Someone please help me, I do not understand how to solve this problem:
Let x be a random variable representing dividend yield of bank stocks. We may assume that x has a normal distribution with σ = 2.0%. A random sample of 10 bank stocks gave the following yields (in percents).
5.7 4.8 6.0 4.9 4.0 3.4 6.5 7.1 5.3 6.1
The sample mean is x = 5.38%. Suppose that for the entire stock market, the mean dividend yield is μ = 4.9%. Do these data indicate that the dividend yield of all bank stocks is higher than 4.9%? Use α = 0.01.

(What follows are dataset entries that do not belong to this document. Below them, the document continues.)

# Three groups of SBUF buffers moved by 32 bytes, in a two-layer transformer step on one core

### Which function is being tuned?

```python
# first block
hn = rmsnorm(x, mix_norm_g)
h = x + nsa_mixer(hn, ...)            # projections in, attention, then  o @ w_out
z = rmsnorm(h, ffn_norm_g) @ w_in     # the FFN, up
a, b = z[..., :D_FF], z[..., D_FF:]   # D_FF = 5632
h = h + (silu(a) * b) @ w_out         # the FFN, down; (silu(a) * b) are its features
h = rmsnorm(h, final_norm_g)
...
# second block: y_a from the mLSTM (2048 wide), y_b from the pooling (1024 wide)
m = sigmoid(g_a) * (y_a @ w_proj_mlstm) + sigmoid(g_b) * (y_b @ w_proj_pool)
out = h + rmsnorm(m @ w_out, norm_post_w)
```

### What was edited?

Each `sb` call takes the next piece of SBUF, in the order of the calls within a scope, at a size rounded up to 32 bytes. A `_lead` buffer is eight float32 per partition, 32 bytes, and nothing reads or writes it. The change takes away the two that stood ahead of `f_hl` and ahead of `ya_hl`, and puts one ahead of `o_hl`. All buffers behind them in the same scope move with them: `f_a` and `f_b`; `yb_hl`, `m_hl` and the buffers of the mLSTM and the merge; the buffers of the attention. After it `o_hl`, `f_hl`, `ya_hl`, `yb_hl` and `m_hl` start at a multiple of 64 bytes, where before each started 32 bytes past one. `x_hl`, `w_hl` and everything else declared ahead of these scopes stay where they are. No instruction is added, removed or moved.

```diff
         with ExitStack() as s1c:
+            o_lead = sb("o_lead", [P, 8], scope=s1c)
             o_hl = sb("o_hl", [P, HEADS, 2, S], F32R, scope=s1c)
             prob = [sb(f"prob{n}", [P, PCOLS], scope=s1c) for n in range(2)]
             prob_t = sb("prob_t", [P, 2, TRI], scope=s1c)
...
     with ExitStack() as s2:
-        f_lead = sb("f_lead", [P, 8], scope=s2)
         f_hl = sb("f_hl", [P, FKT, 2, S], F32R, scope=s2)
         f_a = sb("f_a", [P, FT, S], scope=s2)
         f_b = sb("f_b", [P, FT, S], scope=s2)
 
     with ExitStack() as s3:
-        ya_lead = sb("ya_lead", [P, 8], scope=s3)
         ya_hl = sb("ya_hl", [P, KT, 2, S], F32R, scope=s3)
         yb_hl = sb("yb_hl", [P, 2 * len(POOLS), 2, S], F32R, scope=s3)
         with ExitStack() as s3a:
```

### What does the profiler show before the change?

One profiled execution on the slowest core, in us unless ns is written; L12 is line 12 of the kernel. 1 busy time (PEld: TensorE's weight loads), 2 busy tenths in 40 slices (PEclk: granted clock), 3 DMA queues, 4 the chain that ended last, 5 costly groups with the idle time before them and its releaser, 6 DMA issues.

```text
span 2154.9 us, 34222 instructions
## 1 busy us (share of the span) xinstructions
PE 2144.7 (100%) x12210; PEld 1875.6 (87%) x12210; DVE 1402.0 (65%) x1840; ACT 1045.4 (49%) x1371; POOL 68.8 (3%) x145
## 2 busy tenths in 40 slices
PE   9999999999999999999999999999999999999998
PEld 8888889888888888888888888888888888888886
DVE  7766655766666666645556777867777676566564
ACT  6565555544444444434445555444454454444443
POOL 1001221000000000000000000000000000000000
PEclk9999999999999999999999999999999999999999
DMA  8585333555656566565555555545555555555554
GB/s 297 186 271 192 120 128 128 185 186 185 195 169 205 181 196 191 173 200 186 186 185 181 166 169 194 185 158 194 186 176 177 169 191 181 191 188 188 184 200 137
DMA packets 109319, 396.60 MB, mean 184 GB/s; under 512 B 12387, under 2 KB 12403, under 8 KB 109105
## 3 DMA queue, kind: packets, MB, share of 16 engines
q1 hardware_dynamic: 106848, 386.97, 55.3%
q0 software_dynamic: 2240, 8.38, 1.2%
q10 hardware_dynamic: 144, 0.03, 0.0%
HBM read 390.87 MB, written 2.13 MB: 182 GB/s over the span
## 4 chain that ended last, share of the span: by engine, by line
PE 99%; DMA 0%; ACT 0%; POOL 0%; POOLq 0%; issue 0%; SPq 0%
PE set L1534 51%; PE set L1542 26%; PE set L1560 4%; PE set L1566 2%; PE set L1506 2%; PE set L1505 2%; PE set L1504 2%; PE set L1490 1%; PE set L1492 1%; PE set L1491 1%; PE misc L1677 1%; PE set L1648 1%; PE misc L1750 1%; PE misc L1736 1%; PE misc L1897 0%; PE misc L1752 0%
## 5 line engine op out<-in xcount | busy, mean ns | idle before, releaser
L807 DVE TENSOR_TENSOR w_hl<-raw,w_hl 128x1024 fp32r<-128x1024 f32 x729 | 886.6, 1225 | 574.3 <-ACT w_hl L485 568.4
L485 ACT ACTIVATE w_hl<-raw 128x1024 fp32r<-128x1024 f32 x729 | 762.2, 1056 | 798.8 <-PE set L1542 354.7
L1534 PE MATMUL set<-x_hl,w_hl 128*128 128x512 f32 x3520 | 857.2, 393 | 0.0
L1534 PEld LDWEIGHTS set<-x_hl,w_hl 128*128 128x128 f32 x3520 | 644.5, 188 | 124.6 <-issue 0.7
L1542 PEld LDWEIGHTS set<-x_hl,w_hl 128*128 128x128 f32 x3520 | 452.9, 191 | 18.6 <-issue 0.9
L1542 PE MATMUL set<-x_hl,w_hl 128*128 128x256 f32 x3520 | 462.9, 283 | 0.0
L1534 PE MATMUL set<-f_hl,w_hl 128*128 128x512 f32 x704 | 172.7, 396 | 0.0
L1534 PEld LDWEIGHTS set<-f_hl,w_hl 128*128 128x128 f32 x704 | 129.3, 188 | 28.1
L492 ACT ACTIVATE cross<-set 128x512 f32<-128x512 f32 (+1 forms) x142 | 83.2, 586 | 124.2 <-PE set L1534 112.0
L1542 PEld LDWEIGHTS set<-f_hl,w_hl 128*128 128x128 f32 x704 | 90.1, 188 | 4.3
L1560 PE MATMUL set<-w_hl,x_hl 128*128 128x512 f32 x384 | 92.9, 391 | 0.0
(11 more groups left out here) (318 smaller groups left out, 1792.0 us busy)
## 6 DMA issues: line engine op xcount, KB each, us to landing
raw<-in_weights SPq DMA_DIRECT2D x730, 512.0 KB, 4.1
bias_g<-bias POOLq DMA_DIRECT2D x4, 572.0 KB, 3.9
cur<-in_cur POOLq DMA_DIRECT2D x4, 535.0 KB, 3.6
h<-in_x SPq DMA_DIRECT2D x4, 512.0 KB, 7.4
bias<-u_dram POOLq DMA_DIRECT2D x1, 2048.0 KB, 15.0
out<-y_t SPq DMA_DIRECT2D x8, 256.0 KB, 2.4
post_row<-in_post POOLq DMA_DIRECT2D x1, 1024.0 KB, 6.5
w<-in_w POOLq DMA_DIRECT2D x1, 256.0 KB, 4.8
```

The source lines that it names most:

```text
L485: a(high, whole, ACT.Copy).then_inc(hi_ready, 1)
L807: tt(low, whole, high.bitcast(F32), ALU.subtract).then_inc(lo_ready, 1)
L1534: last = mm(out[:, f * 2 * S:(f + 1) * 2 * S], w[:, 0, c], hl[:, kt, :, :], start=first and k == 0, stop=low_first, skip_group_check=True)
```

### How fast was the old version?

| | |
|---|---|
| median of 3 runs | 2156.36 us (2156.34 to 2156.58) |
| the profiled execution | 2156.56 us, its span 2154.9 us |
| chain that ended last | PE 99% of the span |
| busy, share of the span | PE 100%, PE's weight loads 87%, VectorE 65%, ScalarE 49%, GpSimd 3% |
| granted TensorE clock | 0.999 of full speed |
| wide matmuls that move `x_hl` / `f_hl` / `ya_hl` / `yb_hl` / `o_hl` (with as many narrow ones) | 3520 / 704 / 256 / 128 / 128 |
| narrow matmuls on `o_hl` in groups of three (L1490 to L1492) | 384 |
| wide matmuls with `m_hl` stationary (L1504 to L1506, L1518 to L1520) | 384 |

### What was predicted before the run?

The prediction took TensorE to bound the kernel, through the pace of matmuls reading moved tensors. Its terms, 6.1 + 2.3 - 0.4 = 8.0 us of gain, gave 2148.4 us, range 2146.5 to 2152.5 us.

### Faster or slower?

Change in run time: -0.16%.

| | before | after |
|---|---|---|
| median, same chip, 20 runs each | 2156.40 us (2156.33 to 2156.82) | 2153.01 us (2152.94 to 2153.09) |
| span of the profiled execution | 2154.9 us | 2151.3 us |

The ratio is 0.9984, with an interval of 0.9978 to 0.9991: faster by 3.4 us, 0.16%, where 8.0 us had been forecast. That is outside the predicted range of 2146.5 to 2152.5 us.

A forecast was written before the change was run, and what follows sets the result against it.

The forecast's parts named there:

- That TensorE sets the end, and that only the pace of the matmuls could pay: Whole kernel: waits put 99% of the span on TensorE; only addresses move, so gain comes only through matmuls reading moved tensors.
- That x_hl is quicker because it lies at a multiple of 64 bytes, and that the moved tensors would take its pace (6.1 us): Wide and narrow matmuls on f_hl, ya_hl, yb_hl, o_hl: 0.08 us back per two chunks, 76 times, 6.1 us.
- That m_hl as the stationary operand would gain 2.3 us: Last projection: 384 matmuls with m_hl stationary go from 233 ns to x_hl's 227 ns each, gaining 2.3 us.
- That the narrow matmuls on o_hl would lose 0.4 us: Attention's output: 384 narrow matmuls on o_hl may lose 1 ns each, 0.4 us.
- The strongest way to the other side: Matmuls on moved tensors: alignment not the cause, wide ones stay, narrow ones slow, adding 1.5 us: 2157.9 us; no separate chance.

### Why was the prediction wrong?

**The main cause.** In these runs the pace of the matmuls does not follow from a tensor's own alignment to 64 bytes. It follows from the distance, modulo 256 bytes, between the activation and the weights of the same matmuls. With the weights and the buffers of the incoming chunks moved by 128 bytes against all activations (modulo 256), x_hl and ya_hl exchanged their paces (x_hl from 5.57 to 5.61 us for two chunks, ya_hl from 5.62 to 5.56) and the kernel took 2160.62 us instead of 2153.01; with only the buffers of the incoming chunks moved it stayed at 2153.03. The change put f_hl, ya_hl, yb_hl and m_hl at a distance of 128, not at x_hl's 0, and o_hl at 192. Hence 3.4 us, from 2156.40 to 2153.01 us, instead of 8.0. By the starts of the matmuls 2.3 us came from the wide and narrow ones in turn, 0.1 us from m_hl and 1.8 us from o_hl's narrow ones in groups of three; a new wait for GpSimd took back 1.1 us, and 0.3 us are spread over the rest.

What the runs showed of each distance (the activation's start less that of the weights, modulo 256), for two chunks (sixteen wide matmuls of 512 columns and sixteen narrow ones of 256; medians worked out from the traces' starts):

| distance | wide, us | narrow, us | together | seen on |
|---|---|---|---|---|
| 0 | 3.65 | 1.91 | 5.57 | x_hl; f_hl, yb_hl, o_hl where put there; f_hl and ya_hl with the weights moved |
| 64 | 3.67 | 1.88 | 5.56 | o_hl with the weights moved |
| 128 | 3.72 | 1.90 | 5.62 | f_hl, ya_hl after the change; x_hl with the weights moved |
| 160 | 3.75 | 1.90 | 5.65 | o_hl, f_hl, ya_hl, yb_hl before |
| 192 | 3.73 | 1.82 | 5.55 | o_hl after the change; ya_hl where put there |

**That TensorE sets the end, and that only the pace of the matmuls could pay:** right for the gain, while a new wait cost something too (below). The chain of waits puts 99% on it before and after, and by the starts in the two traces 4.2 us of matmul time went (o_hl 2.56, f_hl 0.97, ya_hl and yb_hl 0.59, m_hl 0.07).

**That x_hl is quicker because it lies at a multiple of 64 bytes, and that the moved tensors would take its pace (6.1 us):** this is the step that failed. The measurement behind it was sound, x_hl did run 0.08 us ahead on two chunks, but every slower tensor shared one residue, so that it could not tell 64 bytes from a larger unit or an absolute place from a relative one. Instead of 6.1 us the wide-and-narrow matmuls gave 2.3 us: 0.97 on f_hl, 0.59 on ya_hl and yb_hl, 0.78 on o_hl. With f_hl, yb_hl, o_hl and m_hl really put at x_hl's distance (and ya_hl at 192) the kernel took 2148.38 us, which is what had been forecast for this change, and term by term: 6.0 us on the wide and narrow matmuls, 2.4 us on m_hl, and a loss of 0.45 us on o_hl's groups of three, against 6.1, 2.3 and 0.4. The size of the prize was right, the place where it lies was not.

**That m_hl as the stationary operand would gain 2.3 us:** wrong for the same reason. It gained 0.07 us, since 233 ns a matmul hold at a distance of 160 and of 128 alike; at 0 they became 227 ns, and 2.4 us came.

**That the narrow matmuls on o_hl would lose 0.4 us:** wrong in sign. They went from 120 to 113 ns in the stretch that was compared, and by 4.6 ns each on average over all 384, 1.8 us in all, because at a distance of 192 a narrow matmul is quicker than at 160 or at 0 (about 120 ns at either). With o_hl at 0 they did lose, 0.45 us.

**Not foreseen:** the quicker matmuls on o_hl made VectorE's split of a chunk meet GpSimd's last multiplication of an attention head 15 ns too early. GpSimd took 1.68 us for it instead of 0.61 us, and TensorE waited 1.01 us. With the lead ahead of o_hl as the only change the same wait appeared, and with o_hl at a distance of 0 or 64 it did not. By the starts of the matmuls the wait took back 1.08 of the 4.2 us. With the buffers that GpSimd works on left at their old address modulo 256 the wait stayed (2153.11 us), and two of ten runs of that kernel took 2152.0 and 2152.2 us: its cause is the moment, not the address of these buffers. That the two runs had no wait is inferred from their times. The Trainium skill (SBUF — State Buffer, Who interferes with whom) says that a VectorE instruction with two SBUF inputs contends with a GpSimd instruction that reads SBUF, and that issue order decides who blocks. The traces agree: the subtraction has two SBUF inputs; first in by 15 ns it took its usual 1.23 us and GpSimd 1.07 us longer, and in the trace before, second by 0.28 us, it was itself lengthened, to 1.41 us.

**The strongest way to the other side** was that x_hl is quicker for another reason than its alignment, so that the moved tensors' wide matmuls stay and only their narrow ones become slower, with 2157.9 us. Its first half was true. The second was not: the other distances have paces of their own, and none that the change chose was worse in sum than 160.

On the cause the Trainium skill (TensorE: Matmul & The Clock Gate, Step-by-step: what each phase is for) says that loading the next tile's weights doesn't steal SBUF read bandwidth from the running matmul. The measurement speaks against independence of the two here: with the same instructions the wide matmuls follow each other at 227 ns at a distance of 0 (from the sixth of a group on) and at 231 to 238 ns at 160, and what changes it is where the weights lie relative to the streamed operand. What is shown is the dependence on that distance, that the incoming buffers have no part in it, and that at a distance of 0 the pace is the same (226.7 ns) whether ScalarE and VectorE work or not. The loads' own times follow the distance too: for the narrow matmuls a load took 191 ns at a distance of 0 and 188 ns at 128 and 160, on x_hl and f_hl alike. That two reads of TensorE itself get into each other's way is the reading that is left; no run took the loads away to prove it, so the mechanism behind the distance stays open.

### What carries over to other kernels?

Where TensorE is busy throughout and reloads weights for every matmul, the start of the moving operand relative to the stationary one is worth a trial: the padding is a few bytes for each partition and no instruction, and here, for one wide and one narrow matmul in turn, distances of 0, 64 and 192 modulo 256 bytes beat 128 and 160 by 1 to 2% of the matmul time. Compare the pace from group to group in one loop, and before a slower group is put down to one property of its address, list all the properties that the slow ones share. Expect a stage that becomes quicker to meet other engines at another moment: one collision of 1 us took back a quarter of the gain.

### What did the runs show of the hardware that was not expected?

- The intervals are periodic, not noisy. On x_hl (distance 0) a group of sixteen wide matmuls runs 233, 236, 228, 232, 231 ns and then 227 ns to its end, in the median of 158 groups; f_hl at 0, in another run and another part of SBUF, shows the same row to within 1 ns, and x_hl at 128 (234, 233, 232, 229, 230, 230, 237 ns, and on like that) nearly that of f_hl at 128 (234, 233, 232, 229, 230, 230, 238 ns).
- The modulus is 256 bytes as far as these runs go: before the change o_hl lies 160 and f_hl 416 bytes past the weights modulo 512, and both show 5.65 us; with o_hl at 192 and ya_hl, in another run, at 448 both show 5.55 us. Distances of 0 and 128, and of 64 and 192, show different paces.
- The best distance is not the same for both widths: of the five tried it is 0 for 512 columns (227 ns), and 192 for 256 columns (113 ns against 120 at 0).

(a) What is the level of significance?
(b) What is the value of the sample test statistic? (Round your answer to two decimal places.)
(c) Find (or estimate) the P-value. (Round your answer to four decimal places.)
(a) The level of significance, denoted by α, is the probability of making a Type I error, which is rejecting a true null hypothesis. In this case, α = 0.01, which means we are willing to accept a 1% chance of wrongly concluding that the dividend yield of bank stocks is higher than 4.9% when it is not.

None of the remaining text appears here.